Today in the chart

Seven Strategies to Try When You Butt Heads with Your Collaborating MD

A job in healthcare means navigating challenging relationships. For many APPs, working with a collaborating physician tops the list.

Healthcare settings are packed with complicated relationships, whether they’re between providers and patients or within the care team. One such dynamic that can be uniquely challenging is the collaboration between advanced practice providers and collaborating physicians. Why? Because their responsibilities and work are often shared.

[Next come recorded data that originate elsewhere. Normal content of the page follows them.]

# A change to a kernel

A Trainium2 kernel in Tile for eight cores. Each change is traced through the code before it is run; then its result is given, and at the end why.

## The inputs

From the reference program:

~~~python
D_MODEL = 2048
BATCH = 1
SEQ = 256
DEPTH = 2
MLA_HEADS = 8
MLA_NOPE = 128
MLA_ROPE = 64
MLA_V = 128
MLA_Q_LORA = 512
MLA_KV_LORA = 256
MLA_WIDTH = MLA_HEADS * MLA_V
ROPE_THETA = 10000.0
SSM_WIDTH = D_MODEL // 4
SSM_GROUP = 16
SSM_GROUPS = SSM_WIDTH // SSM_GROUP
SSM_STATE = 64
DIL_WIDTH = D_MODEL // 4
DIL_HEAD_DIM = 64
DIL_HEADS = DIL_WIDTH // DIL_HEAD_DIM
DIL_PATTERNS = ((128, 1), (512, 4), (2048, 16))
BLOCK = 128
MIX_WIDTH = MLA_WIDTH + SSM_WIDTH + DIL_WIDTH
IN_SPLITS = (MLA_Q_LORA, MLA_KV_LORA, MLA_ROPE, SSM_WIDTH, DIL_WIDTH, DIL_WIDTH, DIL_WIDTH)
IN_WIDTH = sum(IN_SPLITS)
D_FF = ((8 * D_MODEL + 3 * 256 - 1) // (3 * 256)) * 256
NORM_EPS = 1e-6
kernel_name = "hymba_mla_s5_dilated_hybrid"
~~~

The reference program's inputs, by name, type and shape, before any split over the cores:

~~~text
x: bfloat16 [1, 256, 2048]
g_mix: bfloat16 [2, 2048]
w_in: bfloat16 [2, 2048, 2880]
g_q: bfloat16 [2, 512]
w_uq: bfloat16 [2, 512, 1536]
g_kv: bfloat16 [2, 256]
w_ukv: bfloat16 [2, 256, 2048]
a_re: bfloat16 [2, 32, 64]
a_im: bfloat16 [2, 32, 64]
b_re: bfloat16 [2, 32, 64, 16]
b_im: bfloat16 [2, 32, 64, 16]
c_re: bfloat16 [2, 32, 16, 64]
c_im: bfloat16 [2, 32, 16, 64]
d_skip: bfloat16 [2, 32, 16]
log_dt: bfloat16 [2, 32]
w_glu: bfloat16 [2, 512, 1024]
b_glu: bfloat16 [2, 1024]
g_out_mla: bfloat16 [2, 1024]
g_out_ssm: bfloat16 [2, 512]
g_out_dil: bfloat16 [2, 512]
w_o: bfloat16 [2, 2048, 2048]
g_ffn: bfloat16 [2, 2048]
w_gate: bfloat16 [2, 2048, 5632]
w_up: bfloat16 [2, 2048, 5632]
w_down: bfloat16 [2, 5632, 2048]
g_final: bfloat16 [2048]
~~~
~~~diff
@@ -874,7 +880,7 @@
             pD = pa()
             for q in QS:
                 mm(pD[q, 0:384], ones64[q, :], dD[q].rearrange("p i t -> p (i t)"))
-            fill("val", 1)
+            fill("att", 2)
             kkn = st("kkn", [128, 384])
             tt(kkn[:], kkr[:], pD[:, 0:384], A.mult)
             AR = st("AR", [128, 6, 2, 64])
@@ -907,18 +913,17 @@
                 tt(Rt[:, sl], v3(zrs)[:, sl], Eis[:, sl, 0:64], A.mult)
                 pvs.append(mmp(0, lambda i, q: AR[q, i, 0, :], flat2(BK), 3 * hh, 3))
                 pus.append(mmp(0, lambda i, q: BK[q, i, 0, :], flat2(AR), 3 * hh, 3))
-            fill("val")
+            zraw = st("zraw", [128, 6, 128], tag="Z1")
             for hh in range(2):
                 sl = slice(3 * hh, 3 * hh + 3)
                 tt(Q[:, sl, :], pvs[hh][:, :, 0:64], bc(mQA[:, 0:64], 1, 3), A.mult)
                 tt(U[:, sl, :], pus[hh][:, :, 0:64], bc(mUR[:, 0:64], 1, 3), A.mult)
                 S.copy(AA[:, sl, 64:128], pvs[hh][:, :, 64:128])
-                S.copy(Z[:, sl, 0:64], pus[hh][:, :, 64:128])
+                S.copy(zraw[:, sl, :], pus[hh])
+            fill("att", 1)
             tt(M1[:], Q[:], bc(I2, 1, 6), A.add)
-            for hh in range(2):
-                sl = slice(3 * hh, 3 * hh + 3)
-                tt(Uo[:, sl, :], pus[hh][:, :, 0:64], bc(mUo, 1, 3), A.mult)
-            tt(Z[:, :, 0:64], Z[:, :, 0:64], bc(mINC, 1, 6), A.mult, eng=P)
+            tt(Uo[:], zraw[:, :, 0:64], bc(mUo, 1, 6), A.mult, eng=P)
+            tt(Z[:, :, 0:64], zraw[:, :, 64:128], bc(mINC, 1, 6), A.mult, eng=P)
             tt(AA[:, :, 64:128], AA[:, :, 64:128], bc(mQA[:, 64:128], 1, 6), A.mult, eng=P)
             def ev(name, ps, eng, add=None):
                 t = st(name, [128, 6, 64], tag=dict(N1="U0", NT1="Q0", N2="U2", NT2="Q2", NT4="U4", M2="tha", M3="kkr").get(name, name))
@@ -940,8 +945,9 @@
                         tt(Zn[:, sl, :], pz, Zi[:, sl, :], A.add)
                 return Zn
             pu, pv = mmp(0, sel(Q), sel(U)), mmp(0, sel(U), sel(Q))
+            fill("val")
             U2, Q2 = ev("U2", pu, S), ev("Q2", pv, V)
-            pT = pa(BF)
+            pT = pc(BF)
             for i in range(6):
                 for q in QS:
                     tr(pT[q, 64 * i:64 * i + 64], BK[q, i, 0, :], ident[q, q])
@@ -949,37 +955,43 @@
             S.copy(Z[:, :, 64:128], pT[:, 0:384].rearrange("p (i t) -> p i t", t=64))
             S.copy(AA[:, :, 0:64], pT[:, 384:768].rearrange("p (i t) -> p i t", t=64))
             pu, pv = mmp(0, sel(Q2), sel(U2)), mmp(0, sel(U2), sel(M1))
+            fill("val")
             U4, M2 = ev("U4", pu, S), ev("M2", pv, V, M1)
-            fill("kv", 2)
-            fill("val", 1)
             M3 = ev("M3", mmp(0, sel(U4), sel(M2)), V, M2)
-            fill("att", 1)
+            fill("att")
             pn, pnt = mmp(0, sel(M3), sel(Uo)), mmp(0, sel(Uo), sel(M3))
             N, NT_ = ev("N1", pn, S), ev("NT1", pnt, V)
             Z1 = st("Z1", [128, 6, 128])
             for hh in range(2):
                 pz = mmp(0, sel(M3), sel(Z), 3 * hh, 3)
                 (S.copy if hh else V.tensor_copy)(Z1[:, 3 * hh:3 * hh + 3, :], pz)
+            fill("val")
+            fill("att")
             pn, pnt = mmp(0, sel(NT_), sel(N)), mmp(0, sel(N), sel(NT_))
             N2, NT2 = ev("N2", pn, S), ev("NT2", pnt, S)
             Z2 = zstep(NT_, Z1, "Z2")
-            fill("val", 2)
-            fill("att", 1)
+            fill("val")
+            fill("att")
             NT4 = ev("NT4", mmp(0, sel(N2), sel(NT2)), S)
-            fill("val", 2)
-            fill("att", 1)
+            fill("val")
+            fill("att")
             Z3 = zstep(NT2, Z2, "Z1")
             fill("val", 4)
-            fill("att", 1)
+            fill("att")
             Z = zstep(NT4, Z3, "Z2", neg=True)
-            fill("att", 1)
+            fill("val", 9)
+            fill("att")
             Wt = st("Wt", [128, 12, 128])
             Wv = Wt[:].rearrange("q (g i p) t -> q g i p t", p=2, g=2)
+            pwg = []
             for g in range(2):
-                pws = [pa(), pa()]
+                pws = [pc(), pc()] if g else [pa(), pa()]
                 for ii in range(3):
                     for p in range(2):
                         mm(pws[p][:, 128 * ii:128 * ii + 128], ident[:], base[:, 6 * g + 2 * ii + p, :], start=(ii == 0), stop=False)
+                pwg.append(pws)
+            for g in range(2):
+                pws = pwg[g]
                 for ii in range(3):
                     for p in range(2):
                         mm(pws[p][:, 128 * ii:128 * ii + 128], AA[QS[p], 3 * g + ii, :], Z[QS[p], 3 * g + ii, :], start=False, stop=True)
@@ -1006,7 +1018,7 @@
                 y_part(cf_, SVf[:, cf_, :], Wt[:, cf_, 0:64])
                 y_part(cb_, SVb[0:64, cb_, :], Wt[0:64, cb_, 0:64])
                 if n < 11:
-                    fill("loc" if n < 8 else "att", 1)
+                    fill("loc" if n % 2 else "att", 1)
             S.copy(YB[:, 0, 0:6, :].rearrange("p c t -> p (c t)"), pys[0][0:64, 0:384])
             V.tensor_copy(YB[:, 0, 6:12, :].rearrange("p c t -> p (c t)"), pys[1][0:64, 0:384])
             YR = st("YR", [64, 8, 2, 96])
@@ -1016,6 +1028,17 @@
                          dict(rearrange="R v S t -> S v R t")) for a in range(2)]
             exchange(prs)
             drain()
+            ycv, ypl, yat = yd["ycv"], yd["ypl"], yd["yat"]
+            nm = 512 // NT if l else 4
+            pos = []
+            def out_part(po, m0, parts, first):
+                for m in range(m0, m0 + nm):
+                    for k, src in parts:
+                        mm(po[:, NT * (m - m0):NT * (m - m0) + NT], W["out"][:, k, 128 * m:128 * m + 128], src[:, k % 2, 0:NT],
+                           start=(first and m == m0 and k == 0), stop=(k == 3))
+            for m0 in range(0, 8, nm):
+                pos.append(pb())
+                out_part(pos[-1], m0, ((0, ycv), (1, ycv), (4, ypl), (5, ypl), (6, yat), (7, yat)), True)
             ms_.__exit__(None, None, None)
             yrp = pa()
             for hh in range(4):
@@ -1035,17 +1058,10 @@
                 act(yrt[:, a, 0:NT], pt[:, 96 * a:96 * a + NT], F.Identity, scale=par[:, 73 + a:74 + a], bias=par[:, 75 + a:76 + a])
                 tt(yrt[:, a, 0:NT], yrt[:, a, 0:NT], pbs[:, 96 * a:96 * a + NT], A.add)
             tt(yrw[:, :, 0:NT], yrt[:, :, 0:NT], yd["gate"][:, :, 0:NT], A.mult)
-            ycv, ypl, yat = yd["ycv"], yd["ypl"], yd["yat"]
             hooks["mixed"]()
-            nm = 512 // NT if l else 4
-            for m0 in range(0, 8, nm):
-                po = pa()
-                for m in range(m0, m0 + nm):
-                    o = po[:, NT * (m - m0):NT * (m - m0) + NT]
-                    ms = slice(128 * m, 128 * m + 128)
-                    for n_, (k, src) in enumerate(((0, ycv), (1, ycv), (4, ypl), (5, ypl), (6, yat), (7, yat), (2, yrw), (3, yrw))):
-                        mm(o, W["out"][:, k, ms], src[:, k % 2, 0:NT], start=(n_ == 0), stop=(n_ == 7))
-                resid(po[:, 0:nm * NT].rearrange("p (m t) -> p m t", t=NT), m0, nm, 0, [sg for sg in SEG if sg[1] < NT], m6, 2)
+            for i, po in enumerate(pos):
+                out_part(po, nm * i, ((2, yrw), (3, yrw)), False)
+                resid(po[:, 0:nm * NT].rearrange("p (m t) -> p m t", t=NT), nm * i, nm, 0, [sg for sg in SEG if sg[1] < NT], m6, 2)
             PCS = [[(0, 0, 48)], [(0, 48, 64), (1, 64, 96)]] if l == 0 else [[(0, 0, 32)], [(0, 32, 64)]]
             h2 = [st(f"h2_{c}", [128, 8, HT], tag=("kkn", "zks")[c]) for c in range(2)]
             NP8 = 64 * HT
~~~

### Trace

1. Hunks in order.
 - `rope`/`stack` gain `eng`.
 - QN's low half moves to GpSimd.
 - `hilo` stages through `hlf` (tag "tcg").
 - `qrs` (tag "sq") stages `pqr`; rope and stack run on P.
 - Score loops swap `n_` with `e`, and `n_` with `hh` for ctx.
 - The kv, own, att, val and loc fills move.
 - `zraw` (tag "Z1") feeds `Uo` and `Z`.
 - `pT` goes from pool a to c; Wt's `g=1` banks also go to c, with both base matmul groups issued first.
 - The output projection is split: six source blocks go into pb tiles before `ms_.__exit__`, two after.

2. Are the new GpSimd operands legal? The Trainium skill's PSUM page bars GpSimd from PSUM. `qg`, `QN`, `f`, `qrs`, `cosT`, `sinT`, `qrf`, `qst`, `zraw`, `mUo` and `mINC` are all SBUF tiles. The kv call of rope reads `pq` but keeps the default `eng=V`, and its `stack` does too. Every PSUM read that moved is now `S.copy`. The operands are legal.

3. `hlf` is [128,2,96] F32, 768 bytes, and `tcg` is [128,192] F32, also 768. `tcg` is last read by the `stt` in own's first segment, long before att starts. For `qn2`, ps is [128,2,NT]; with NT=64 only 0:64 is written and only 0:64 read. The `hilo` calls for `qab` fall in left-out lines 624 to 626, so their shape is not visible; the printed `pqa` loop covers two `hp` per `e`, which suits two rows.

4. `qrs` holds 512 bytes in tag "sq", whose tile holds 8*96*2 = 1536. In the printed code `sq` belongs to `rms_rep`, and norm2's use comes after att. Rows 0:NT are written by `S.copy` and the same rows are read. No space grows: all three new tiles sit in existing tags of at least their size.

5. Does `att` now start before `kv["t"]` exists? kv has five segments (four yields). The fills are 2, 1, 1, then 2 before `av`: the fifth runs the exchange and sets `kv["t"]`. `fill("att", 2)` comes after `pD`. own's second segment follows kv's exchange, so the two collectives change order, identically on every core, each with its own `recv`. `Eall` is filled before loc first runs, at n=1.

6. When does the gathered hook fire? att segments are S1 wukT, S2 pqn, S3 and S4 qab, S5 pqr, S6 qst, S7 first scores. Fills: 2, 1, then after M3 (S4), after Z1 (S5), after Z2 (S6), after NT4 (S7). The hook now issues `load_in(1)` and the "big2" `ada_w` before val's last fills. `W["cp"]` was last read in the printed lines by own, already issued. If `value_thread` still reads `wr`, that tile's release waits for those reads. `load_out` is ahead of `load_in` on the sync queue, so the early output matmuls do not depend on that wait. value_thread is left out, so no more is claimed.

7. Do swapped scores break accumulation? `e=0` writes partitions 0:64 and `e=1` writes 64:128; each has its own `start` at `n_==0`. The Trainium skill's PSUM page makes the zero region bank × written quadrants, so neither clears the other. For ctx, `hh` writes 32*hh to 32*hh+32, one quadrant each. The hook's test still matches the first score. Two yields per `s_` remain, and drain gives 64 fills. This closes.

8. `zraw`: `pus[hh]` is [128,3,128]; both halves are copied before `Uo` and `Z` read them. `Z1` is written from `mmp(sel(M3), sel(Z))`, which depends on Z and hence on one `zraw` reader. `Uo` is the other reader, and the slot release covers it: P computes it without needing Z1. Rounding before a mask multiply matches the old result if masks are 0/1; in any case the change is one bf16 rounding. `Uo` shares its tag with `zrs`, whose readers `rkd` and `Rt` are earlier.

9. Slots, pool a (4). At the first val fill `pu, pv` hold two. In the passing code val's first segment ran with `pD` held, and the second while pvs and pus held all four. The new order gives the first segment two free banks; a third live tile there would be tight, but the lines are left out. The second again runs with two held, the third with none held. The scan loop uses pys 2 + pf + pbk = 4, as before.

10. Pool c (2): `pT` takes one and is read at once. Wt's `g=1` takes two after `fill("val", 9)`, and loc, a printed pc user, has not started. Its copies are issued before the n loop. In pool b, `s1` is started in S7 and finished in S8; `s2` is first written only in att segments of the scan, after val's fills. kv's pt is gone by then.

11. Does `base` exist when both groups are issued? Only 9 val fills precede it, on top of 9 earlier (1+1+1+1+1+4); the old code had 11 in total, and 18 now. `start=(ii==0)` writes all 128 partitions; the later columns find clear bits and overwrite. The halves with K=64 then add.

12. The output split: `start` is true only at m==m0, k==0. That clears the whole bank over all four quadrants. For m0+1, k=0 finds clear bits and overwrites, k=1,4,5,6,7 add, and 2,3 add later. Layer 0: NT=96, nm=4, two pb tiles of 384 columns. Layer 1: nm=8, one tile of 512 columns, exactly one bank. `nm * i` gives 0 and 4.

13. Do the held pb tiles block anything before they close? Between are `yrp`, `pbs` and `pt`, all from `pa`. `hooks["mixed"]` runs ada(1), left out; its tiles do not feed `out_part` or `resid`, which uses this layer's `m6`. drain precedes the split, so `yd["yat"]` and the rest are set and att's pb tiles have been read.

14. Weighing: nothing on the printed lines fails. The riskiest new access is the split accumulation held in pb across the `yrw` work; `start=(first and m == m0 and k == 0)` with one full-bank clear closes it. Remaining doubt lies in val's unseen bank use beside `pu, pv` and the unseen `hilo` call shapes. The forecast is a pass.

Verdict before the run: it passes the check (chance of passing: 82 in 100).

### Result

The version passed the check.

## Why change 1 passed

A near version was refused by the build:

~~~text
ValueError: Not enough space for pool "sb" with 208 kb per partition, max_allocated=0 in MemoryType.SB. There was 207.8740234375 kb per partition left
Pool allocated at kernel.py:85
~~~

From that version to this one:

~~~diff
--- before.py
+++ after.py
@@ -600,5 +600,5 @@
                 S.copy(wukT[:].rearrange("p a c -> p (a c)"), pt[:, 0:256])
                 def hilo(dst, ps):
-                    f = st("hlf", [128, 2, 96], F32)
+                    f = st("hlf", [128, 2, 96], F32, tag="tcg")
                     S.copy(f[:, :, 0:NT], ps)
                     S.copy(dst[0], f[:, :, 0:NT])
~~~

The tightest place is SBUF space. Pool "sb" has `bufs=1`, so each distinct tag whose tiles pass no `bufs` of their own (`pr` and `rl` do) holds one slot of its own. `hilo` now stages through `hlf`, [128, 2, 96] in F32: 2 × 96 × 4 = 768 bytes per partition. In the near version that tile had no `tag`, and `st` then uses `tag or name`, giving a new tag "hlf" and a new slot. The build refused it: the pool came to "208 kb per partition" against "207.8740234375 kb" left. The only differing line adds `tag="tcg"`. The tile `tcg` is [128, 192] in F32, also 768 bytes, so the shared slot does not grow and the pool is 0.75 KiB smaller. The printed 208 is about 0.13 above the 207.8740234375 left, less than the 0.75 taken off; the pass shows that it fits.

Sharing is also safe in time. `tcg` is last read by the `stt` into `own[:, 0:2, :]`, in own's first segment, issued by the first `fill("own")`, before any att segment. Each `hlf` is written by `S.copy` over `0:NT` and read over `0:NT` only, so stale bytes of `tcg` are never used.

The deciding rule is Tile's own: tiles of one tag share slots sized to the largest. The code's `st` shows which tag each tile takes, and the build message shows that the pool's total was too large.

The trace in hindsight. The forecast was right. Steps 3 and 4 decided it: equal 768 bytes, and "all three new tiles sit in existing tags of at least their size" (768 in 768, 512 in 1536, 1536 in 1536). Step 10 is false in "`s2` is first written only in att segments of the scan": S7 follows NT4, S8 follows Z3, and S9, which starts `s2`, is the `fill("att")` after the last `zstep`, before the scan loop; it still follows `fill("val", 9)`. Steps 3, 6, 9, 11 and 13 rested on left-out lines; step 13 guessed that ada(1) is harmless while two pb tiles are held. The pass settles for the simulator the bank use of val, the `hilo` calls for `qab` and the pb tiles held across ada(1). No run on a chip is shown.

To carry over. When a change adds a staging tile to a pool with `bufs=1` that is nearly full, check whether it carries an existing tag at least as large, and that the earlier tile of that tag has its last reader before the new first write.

“In some states, MDs need to co-sign your chart, and you need to talk to them about the treatment plan,” explains Andrea Lowe, MHA, PA-C, director of employer strategy at the American Academy of Physician Assistants. “You’re both deciding on meds, what course to take — together, you’re deciding what’s best for the patient.”

If you struggle to form a fast partnership, the nature of the work certainly raises the stakes, but many APPs face this. Here are some tips, based on Lowe’s 20 years of practicing medicine, that yield significant results.

Communicate Early and Often

This is most important, says Lowe, because “everyone has their own practice style. There are different ways to come to a diagnosis or treat a patient that has the same outcome.” (She adds that it’s crucial to communicate with everyone on your care team, not just physicians.)

Whether you’re working with someone for the first time or you’ve butted heads in the past, it’s okay to ask how that person prefers to work together. Perhaps you can offer to see patients with the MD as a duo or to do it alone and report back your findings. You can also go a more general route and simply say, “What’s your style?”

Be Willing To Pivot

Part of working on a healthcare team means dealing with many other people’s opinions, not just MDs’. As an APP, you might work a 12-hour shift, eight of which are with one physician, the rest with another, who may have a different workflow or approach to cases. When that switch happens, be ready to accommodate a new approach.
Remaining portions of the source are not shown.